Piszę to, mając w pamięci, jak sam odbierałem - na tle Szekspira, Moliera, Czechowa, Ibsena, Strindberga, Wyspiańskiego czy Witkacego - kolejne sztuki Enquista, gdy odbywały się ich polskie prapremiery. A traktowałem je jak wyrób czekoladopodobny zestawiony z czekoladą. Wiele wyjaśnia, że działo się to w latach osiemdziesiątych. Kto wie, może przyczyną deprecjacji było wrażenie nieco czytankowego biografizmu kolejnych sztuk Enquista? W "Nocy trybad" pisał o Strindbergu, któremu poświęcił też telewizyjny serial, w sztuce "Z życia glist" o Andersenie, w "Twórcach obrazów" o Selmie Lagerlöf, zapomnianej noblistce z 1909 roku, czołowej przedstawicielce neoromantyzmu szwedzkiego. A może o braku pełnej satysfakcji w odbiorze inscenizacji decydował wielki teatr historii, który dział się poza sceną, dając spektaklom, granym skądinąd przez wybitnych artystów, posmak teatru mieszczańskiego?

Dziś trudno uwierzyć, że polityczna farsa jest sztuką i może dlatego takie dawne spektakle jak "Z życia glist", z kreacjami Krystyny Jandy, Zygmunta Hübnera, Zbigniewa Zapasiewicza i Franciszka Pieczki w Teatrze Powszechnym w 1984 roku, obecnie należałyby do grona najważniejszych w sezonie. A i późniejsze propozycje tworzą we wspomnieniach nie najgorszą aurę, choćby warszawska inscenizacja "Twórców obrazów" z Mirosławą Dubrawską i Agnieszką Krukówną czy krakowska - z Anną Polony i Sonią Bohosiewicz.
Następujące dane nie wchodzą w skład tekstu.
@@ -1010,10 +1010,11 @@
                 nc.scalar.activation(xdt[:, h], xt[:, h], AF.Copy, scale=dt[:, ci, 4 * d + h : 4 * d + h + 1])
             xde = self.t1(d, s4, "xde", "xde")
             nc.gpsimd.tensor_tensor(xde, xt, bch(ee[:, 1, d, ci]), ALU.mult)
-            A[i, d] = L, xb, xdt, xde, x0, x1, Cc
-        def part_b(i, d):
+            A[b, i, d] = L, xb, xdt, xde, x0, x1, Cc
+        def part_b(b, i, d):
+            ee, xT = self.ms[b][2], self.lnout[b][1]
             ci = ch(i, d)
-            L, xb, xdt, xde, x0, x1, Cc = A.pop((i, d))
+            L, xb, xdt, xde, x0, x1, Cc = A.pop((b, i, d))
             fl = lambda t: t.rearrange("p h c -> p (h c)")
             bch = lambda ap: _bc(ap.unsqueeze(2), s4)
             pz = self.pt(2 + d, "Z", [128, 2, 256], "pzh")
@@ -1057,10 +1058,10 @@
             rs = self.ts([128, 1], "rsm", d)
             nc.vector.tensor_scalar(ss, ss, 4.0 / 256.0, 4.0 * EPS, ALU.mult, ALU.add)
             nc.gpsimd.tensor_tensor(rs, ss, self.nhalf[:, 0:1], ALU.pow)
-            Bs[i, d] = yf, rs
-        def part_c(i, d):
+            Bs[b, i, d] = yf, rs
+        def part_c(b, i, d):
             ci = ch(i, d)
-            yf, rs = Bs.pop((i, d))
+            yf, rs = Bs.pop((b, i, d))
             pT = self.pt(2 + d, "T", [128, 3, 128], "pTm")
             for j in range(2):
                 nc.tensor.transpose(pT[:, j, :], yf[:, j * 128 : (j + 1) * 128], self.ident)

Teraz, gdy teatralni widzowie są wzięci w kleszcze z jednej strony coraz bardziej żenującej komercji, z drugiej zaś niedających się wytrzymać grafomańskich bełkotów - powrót na polskie sceny Pera Olova Enquista, autora "sztuk dobrze skrojonych", staje się powodem do święta, choć pewnie jeszcze wiosny nie czyni.

Wyjątkowość przedstawienia Artura Urbańskiego polega na tym, że z jednej strony oglądamy dramat psychologiczny rozpisany na aktorski kwartet świetnych aktorów, z drugiej zaś emocje rodem z teatru brutalistów. W pewnym momencie Seniuk w roli szwedzkiej noblistki Selmy Lagerlöf mówi: "Ja też bym się chciała pier..... jak szympansica!". Urbańskiemu udało się więc połączyć to, co niczym przepaść dzieli mieszczański teatr środka i progresistów. Można odnieść wrażenie, że od dawna jest to celem dyrektora Jana Englerta, który zapraszał do Narodowego m.in. Maję Kleczewską i Michała Zadarę. Teraz powodzeniu spektaklu według sztuki Pera Olova Enquista służy świetnie dobrana obsada. Wybitnej Annie Seniuk partneruje Marta Wągrocka, laureatka wielu nagród, obdarzona odświeżającą bezczelnością w "ICOIDI" Mai Kleczewskiej według Larsa von Triera i wykonawczyni piosenek Marii Peszek ze spektaklu dyplomowego Wojciecha Kościelniaka. Jednocześnie Wągrocka, w przeciwieństwie do wielu rówieśników, potrafi odnaleźć się w klasycznym graniu i słychać wyraźnie, co mówi.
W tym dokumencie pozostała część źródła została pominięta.